[Data for this task Boundary: Start]

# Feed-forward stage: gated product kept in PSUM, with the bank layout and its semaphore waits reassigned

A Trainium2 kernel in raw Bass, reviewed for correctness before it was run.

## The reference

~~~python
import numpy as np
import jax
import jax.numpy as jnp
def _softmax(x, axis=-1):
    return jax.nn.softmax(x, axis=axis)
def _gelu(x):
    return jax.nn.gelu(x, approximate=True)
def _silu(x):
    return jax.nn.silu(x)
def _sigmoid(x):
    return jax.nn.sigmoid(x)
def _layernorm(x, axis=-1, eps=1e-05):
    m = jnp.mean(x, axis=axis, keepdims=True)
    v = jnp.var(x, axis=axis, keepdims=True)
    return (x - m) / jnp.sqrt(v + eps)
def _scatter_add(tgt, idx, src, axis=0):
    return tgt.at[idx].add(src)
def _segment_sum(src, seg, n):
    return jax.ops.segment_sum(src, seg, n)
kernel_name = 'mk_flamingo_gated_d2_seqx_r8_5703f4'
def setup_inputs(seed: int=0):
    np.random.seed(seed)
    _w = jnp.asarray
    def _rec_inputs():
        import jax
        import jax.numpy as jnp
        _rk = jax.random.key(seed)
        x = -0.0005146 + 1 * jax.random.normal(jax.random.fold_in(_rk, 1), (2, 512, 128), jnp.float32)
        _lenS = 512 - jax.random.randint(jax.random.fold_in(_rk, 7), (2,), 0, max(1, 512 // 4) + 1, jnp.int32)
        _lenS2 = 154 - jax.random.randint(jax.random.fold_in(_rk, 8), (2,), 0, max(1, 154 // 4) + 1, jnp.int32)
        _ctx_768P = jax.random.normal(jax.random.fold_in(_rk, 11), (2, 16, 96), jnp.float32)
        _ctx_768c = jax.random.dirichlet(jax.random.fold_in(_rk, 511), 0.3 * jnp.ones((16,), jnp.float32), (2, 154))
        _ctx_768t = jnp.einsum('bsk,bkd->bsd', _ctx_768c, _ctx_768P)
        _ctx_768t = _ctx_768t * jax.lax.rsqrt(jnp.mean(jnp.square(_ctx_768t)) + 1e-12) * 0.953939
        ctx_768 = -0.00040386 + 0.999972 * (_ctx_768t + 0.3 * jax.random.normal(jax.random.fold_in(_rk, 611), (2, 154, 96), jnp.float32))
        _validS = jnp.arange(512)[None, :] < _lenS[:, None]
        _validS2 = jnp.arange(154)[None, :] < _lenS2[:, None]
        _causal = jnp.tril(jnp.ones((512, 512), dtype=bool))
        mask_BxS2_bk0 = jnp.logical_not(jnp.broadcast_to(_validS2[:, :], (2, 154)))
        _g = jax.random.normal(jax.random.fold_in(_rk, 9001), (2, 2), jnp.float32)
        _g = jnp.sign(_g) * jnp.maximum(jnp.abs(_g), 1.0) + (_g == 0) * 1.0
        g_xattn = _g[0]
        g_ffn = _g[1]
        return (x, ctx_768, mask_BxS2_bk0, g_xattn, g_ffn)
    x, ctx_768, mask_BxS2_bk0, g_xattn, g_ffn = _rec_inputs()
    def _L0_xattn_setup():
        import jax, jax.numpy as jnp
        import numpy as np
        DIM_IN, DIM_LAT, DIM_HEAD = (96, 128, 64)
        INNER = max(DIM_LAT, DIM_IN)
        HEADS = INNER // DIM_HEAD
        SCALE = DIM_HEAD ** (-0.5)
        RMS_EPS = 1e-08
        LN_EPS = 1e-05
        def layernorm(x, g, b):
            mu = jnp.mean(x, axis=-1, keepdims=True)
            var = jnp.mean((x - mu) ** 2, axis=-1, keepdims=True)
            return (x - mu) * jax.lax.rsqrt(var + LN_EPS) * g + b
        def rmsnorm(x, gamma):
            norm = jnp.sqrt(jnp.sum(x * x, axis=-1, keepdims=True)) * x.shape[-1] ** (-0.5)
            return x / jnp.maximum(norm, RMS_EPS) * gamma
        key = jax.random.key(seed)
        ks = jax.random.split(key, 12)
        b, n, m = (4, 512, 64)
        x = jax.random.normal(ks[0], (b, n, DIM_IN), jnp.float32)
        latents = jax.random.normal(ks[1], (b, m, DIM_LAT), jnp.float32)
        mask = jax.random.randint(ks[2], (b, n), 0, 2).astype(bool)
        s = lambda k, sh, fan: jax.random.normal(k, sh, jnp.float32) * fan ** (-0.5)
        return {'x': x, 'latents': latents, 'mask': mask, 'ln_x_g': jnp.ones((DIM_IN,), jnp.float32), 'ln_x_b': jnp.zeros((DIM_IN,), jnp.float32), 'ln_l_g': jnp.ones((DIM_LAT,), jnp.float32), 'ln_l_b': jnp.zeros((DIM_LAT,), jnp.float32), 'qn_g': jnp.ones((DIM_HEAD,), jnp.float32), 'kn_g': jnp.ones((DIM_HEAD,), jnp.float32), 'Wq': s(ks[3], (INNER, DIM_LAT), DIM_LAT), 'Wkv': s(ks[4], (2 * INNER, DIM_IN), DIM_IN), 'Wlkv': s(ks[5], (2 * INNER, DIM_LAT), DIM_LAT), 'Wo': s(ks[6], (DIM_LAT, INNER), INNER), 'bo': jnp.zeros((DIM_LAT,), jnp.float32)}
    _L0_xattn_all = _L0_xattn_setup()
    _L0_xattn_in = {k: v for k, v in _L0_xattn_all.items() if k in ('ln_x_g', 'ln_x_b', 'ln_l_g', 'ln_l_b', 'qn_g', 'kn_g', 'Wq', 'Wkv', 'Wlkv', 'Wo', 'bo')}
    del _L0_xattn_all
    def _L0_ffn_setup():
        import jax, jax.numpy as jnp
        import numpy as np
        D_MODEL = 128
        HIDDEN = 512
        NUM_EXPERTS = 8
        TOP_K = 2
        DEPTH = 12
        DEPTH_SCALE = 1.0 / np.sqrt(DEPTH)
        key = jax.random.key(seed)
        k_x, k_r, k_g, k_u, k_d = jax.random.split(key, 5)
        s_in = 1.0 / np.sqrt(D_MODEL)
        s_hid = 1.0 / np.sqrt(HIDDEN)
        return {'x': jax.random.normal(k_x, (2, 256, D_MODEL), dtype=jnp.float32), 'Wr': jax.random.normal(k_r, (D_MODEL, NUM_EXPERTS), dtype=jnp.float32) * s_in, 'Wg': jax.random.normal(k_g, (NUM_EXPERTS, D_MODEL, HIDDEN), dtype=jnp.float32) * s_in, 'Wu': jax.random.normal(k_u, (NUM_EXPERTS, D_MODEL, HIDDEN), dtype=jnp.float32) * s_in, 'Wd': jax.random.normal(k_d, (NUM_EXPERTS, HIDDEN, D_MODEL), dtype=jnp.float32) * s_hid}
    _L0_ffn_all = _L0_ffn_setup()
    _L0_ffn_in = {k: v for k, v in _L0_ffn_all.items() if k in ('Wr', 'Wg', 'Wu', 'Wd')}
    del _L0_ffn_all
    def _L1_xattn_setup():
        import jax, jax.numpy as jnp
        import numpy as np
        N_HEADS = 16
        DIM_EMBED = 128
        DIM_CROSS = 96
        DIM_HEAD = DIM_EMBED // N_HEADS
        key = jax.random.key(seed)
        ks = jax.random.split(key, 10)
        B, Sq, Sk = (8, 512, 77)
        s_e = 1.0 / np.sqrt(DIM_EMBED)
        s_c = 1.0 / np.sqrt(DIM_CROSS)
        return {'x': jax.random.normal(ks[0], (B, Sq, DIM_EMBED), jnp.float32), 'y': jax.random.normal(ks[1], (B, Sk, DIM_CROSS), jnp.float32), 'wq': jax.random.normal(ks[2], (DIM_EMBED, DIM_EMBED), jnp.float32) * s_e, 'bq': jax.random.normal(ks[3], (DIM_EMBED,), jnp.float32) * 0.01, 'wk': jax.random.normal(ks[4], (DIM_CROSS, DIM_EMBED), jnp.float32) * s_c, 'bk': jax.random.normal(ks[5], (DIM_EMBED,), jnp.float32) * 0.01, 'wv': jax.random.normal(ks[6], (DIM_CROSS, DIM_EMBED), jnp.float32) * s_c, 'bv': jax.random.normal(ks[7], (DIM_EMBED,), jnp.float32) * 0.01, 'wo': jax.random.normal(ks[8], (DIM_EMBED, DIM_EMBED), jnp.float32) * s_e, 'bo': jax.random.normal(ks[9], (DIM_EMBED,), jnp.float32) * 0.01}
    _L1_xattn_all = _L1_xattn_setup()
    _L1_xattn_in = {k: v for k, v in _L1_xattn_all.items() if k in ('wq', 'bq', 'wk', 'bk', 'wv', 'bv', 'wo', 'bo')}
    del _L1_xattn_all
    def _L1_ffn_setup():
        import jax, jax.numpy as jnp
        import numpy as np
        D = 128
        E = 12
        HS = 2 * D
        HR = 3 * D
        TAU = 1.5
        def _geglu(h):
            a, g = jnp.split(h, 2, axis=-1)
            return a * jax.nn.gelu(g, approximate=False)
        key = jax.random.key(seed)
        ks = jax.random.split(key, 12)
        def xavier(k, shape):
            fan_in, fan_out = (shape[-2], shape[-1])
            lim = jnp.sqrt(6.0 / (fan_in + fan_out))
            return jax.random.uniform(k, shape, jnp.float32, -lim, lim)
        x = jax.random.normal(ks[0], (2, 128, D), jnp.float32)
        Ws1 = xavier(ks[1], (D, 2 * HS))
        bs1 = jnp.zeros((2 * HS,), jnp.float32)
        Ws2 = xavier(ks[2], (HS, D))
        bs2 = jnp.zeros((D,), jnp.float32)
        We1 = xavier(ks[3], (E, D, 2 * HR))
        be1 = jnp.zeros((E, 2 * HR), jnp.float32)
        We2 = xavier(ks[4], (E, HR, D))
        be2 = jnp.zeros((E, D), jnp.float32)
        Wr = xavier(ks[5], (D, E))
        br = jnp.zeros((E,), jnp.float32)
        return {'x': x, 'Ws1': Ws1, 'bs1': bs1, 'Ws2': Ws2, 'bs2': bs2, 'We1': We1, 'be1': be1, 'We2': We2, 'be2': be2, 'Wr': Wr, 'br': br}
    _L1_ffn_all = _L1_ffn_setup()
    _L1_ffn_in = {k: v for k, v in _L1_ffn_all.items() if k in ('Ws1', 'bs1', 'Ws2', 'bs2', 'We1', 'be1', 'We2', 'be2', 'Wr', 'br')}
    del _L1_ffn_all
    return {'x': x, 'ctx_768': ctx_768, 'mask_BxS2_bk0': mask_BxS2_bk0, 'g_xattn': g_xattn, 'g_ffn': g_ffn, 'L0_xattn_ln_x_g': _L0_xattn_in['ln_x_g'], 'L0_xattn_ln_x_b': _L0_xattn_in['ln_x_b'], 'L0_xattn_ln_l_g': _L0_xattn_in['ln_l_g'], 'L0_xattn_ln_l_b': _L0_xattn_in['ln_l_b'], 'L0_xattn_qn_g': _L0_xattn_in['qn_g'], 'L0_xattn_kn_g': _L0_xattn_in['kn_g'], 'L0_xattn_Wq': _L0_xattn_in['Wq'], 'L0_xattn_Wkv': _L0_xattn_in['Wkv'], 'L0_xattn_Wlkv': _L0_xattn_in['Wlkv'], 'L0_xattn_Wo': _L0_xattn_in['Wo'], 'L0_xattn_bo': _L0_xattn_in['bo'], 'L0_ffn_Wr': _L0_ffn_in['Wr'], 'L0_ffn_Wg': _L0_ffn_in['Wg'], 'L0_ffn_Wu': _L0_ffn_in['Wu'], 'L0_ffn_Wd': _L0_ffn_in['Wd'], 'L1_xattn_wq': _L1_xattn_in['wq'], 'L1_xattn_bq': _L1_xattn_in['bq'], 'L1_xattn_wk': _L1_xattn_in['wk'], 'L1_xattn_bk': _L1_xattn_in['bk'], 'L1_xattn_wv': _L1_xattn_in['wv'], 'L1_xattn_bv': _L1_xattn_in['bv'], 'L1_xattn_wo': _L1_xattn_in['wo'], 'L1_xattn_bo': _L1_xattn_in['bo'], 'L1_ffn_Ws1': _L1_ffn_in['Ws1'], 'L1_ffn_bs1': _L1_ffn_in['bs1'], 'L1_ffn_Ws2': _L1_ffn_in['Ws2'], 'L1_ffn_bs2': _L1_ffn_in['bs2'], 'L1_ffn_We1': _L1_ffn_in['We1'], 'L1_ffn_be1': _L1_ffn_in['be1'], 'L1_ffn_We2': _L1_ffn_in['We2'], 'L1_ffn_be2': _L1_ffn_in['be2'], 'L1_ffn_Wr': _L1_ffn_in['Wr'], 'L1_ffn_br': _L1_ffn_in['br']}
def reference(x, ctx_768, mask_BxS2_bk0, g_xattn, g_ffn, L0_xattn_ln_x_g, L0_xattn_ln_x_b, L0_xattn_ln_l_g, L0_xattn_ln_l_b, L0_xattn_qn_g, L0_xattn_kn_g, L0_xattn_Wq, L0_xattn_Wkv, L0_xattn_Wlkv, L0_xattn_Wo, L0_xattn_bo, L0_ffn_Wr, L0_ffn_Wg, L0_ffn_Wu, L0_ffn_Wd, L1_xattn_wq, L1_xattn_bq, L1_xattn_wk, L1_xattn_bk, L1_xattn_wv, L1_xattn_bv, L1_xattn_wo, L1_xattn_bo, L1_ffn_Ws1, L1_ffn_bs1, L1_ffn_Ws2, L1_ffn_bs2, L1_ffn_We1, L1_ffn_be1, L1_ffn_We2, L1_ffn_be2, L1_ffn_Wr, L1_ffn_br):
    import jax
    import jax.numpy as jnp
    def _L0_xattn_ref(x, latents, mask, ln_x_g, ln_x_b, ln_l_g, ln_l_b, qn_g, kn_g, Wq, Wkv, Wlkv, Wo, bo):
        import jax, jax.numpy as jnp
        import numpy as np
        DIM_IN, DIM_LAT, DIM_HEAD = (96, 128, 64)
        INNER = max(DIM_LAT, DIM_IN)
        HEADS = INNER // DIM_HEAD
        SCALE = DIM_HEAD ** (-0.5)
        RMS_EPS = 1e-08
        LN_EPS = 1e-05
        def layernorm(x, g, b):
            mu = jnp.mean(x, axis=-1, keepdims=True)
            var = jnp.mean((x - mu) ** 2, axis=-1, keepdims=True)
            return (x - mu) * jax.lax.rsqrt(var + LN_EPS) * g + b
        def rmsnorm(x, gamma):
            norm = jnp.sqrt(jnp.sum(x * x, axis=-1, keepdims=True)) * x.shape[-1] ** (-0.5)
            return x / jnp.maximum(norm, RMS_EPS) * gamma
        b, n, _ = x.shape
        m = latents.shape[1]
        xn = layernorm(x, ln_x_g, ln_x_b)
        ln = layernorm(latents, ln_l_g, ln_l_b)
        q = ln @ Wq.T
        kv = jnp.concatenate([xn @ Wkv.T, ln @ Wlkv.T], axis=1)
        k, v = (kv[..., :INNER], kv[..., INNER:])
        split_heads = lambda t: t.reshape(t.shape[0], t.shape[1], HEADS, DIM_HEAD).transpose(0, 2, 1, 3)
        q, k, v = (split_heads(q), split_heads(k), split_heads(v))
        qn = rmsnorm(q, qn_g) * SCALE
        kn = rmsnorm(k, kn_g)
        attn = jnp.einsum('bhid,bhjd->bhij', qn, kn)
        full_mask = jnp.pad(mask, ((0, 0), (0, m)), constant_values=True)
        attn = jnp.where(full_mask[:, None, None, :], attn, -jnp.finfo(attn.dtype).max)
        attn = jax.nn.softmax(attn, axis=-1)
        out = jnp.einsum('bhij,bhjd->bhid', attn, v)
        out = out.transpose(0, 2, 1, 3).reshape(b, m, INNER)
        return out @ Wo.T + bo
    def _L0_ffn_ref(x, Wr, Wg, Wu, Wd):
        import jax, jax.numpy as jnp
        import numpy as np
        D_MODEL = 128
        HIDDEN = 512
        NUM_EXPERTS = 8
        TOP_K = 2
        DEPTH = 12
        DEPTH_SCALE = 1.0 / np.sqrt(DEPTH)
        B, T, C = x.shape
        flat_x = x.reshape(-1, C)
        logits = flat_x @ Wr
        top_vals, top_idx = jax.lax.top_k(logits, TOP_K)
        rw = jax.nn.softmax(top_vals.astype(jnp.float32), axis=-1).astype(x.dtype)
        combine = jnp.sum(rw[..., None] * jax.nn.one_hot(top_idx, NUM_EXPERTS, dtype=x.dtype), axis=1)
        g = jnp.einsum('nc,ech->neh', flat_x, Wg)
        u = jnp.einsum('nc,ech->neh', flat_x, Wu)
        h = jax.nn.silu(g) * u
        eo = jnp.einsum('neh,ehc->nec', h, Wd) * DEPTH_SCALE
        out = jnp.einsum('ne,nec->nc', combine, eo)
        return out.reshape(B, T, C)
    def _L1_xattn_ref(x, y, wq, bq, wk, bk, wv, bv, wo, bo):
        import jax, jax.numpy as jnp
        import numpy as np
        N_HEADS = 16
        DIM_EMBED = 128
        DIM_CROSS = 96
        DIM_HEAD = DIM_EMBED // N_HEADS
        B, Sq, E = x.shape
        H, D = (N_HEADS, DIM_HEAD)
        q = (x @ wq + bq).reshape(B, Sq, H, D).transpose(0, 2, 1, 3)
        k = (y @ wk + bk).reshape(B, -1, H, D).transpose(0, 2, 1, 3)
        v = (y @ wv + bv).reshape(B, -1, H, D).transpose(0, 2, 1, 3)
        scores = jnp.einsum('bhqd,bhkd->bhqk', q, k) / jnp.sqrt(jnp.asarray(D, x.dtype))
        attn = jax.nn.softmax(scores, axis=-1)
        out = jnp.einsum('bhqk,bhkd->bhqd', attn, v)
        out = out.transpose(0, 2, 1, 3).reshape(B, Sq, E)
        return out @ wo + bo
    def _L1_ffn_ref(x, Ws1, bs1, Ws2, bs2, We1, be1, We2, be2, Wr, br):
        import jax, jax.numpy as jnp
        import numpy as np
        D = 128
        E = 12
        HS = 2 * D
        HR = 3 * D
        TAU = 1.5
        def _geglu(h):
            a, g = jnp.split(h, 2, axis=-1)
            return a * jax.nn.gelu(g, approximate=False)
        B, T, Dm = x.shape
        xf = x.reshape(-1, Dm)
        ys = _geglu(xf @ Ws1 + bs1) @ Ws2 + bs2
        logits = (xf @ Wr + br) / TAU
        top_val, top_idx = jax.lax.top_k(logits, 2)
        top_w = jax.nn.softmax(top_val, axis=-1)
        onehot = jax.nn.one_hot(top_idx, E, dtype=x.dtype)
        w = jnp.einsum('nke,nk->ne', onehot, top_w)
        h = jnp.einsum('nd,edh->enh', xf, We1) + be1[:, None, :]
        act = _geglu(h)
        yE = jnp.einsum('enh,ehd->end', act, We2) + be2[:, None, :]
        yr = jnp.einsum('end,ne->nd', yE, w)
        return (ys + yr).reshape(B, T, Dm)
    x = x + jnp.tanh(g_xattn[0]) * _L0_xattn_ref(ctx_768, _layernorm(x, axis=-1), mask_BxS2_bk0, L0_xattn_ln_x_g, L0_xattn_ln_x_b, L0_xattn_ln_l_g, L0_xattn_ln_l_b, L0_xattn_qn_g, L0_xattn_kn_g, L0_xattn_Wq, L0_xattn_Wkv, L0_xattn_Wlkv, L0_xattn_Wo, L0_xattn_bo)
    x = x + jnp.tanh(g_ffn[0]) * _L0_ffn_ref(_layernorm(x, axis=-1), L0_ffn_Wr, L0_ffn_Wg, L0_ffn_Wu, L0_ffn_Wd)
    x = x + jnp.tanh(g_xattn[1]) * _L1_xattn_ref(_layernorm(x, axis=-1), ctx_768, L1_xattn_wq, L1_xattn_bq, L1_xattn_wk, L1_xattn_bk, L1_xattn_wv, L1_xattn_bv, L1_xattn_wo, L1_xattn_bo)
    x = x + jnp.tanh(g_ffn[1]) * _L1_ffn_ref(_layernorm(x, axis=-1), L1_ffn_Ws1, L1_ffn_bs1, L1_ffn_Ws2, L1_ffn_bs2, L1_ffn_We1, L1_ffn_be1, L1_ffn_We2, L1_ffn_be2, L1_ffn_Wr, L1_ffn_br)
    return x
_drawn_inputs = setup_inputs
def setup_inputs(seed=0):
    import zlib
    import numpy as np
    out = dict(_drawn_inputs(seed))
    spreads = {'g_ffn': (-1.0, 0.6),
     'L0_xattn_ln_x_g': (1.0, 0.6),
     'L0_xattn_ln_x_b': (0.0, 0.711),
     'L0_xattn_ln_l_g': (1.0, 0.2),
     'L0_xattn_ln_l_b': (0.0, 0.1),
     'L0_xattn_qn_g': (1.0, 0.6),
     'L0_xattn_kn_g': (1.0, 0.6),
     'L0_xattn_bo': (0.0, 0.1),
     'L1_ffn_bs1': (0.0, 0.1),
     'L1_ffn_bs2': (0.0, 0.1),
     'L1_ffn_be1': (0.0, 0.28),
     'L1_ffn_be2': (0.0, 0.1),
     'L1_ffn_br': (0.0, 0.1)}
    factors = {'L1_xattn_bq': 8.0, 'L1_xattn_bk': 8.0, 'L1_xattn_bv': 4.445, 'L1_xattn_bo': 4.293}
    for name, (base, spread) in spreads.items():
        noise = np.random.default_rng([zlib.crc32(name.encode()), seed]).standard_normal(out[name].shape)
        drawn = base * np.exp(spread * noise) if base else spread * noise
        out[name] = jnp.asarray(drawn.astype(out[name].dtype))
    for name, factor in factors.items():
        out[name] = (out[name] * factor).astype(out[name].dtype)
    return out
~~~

[Data for this task Boundary: End]
[Data for this task Boundary: Start]

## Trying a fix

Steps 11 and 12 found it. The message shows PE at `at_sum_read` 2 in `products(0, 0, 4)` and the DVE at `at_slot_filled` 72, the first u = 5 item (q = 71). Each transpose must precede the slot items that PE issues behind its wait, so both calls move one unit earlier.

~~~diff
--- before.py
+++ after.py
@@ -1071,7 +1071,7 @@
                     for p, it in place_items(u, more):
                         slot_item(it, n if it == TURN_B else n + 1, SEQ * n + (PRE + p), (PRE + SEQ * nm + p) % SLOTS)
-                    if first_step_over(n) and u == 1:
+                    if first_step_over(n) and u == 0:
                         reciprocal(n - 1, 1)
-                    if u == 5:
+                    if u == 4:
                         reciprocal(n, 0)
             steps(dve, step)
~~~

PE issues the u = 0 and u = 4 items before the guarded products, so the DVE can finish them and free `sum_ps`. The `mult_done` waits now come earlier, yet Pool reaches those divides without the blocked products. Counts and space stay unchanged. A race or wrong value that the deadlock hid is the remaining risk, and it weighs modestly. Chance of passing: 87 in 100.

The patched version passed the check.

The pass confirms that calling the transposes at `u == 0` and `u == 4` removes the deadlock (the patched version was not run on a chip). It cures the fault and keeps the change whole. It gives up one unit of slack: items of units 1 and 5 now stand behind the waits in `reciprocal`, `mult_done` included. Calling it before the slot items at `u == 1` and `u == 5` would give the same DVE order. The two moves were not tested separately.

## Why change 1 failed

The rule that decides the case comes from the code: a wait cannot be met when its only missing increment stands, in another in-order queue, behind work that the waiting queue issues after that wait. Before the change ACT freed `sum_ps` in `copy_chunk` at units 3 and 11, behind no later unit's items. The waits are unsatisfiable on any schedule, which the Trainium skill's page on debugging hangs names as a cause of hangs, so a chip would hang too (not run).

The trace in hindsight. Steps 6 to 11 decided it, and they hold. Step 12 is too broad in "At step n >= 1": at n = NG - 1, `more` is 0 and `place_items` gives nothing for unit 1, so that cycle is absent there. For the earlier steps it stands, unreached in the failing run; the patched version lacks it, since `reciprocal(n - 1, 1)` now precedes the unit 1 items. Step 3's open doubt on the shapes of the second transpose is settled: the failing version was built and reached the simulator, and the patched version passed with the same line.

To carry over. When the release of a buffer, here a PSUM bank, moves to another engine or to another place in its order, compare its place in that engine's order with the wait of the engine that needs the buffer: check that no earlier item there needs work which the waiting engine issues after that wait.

[Data for this task Boundary: End]

**What you will do**
Work out how many lines contain the word "noise" in the records, and answer with the number only.

**Answer to this exercise**
2